## WORK INSTRUCTION:
Using the data that follows, return exactly the lines from the one that contains "is counted down" through the one that contains "3. Attention turn.", ends included.

SOURCE DATA section start

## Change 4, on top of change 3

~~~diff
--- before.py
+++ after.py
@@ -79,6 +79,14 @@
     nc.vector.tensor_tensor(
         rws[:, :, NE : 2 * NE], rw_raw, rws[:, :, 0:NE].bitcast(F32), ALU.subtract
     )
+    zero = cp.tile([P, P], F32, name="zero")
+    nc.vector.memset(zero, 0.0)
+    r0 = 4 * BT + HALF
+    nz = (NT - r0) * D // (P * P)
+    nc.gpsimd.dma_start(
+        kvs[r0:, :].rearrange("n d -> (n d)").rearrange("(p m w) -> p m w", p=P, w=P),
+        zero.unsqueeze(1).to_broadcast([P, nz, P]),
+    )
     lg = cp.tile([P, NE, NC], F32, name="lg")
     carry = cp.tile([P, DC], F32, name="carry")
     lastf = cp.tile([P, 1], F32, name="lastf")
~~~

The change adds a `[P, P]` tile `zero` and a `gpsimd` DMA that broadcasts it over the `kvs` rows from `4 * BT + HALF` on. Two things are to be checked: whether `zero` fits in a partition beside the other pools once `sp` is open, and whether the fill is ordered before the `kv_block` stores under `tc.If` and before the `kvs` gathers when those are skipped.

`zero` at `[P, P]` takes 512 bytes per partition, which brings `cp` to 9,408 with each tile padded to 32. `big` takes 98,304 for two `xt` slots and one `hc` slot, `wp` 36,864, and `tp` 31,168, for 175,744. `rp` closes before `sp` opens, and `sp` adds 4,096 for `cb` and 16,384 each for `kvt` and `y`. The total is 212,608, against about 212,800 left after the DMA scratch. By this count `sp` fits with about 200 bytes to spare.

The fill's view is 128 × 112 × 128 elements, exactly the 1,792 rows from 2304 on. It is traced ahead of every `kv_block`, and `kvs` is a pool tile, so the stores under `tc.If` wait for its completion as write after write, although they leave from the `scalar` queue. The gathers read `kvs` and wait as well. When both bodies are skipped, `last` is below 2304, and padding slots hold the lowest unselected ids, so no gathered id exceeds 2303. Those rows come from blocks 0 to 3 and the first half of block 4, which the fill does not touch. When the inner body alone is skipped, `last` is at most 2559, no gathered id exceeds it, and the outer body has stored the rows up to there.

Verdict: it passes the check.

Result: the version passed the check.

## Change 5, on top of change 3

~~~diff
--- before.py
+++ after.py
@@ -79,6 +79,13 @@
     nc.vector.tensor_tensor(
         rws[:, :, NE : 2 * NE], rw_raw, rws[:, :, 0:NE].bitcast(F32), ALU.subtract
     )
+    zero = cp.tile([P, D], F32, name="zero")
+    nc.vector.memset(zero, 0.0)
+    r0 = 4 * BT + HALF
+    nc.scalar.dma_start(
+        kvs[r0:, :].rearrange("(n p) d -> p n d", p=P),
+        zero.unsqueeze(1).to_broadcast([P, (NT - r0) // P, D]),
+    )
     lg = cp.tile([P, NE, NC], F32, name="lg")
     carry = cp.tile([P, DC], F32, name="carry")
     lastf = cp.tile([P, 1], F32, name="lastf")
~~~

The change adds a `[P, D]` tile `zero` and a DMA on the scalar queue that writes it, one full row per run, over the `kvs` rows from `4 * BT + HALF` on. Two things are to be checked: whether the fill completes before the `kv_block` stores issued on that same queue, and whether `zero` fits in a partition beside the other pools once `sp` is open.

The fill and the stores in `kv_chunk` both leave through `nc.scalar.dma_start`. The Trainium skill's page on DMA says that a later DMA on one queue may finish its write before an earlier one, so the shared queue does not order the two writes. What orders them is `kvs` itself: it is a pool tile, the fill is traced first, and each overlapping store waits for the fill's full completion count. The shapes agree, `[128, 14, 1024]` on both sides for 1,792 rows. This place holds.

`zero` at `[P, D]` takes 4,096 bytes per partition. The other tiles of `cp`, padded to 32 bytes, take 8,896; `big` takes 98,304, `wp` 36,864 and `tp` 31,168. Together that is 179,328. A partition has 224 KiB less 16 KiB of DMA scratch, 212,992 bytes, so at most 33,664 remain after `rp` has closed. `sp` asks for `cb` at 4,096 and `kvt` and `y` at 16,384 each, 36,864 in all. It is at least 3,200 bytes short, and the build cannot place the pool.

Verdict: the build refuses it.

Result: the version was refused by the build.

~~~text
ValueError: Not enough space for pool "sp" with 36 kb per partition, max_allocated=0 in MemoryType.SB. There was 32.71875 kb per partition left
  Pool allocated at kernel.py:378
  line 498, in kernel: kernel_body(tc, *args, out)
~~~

SOURCE DATA section end
SOURCE DATA section start

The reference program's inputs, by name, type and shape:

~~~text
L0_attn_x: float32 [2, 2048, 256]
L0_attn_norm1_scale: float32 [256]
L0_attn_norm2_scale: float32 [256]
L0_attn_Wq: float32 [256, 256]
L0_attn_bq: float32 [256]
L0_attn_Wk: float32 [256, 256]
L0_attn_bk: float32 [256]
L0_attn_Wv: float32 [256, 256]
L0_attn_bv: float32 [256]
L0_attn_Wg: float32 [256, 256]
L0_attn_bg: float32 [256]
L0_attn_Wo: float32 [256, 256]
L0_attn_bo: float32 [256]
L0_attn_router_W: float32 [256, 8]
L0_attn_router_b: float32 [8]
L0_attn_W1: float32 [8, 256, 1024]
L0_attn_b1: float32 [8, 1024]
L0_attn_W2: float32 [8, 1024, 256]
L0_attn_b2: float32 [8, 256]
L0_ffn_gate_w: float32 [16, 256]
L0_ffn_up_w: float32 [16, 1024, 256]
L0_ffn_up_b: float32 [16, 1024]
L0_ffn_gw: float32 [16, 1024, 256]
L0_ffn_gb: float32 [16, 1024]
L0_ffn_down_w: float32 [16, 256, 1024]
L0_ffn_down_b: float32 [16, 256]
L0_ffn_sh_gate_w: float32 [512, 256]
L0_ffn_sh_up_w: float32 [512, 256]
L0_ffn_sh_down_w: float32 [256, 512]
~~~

SOURCE DATA section end
SOURCE DATA section start

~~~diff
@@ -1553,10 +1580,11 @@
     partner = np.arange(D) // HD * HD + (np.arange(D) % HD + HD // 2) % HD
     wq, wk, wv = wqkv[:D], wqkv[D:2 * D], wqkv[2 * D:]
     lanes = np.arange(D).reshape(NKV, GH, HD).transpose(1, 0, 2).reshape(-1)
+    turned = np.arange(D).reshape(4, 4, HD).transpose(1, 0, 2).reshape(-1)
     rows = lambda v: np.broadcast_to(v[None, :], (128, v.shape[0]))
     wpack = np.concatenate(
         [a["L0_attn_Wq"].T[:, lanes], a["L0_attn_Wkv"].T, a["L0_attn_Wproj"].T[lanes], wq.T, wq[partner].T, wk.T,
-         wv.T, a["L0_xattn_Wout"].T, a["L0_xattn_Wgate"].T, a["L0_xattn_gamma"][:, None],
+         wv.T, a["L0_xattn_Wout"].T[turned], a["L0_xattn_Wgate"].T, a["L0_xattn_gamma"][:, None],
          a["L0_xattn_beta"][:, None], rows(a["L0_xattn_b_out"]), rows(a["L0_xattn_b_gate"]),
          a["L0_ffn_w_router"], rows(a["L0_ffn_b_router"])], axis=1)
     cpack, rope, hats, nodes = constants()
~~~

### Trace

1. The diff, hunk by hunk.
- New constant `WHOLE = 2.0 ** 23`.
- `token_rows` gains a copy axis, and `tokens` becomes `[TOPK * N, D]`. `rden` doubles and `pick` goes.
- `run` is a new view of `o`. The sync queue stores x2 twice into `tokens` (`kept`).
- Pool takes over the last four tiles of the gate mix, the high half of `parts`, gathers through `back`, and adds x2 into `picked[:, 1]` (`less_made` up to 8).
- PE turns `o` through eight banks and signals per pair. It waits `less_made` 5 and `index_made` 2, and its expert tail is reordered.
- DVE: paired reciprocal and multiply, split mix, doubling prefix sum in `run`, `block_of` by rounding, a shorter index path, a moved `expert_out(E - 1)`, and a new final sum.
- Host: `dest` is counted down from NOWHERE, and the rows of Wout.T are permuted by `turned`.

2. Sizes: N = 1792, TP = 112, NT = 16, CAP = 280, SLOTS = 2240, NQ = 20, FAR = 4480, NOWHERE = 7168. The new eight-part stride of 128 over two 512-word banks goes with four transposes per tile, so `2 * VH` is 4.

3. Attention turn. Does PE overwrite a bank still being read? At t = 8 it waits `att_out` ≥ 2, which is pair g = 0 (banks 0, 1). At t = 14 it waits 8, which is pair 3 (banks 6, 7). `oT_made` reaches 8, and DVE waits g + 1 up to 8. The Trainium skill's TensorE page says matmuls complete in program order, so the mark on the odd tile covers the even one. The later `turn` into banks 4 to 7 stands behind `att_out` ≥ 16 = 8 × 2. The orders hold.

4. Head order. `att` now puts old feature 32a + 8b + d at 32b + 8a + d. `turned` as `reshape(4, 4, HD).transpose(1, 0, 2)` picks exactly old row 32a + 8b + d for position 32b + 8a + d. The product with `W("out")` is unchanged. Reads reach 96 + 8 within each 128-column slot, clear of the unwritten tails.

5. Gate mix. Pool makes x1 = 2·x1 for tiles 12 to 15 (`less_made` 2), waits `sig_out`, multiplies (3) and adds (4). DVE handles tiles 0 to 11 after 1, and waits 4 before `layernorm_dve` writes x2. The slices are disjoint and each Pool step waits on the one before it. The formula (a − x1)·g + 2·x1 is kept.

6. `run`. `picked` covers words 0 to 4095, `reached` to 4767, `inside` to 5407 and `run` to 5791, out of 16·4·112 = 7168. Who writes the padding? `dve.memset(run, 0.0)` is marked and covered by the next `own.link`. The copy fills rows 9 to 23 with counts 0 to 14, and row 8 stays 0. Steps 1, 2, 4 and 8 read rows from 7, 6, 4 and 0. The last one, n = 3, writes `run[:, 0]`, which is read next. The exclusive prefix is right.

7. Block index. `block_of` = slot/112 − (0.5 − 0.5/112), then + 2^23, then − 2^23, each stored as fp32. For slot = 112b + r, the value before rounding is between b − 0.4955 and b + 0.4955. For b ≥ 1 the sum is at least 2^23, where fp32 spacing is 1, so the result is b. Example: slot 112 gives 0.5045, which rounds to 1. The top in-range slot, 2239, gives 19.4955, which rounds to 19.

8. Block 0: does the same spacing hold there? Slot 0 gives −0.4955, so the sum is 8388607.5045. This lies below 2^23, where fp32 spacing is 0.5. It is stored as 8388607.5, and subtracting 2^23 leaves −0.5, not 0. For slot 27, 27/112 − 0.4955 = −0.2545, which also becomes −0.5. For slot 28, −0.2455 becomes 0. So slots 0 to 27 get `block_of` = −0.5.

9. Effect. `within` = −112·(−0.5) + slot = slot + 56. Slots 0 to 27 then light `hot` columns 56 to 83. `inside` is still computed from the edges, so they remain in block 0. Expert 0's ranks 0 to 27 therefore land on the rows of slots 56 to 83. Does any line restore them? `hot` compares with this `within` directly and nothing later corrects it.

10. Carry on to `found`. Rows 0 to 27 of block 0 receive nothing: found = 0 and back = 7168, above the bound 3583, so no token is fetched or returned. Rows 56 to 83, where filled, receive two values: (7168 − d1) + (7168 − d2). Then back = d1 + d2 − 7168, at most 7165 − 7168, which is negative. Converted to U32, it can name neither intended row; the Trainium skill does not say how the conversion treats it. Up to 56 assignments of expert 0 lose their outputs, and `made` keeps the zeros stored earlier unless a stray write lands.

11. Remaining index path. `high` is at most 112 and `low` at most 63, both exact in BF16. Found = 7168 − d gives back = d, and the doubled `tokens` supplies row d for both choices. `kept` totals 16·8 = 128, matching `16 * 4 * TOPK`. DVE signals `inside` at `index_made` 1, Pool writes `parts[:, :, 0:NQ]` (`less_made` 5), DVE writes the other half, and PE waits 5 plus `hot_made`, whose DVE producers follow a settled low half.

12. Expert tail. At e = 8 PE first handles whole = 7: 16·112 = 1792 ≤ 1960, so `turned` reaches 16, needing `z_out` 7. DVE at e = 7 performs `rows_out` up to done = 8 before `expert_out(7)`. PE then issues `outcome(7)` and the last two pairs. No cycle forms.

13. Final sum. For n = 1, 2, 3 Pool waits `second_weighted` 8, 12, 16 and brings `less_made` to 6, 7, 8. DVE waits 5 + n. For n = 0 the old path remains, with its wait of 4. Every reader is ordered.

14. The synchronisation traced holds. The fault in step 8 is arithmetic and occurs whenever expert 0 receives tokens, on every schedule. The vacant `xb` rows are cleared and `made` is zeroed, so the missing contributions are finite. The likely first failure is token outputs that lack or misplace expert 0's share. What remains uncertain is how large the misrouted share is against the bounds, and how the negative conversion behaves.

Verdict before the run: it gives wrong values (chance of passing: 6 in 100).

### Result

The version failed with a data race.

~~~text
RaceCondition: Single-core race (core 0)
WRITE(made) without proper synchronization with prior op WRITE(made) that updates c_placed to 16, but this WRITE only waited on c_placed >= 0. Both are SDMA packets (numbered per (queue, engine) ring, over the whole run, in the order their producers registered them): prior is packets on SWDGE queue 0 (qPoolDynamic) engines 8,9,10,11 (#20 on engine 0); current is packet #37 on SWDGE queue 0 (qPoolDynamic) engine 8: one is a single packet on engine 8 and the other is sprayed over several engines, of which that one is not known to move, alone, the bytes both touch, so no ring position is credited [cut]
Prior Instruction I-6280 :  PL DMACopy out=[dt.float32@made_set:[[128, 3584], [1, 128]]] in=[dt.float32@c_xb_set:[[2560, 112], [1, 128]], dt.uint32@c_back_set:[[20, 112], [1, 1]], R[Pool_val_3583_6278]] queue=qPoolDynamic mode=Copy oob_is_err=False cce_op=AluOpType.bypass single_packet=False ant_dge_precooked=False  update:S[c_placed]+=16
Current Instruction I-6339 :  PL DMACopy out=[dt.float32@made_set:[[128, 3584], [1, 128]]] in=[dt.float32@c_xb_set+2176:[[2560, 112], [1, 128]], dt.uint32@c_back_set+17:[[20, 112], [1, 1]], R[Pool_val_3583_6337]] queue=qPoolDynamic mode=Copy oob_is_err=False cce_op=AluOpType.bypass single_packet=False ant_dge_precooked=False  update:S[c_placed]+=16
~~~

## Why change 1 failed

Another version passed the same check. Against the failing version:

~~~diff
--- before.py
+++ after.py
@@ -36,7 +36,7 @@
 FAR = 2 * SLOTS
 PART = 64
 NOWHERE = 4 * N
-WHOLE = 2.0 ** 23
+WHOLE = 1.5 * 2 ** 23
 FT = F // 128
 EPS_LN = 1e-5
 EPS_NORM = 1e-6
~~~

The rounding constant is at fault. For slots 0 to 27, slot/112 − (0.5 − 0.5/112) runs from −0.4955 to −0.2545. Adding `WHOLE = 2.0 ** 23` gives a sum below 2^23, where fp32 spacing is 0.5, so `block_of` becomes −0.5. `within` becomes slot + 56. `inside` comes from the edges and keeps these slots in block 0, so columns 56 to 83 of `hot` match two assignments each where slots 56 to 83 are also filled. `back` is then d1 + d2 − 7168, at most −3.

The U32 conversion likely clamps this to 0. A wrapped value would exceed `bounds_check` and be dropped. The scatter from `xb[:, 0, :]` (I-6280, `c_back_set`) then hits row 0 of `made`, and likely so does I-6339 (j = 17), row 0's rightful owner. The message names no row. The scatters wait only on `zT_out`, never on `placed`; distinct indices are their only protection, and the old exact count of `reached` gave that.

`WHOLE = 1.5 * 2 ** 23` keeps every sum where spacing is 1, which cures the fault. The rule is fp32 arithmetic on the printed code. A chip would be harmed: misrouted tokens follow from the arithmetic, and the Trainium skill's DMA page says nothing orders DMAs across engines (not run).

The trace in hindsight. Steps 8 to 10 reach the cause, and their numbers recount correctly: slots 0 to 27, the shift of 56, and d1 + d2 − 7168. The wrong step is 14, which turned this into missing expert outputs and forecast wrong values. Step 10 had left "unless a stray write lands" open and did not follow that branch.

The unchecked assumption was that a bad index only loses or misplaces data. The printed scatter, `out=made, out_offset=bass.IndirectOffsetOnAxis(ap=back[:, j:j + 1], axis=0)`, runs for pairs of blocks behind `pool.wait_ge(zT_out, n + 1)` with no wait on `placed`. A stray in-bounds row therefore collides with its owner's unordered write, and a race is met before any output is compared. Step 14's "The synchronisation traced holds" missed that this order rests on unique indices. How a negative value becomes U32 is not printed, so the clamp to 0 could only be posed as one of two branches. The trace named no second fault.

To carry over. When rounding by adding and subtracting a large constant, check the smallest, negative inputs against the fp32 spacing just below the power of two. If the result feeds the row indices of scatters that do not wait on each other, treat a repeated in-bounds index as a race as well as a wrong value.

SOURCE DATA section end

## FINISHED TASK:
- Host: `dest` is counted down from NOWHERE, and the rows of Wout.T are permuted by `turned`.

2. Sizes: N = 1792, TP = 112, NT = 16, CAP = 280, SLOTS = 2240, NQ = 20, FAR = 4480, NOWHERE = 7168. The new eight-part stride of 128 over two 512-word banks goes with four transposes per tile, so `2 * VH` is 4.

3. Attention turn. Does PE overwrite a bank still being read? At t = 8 it waits `att_out` ≥ 2, which is pair g = 0 (banks 0, 1). At t = 14 it waits 8, which is pair 3 (banks 6, 7). `oT_made` reaches 8, and DVE waits g + 1 up to 8. The Trainium skill's TensorE page says matmuls complete in program order, so the mark on the odd tile covers the even one. The later `turn` into banks 4 to 7 stands behind `att_out` ≥ 16 = 8 × 2. The orders hold.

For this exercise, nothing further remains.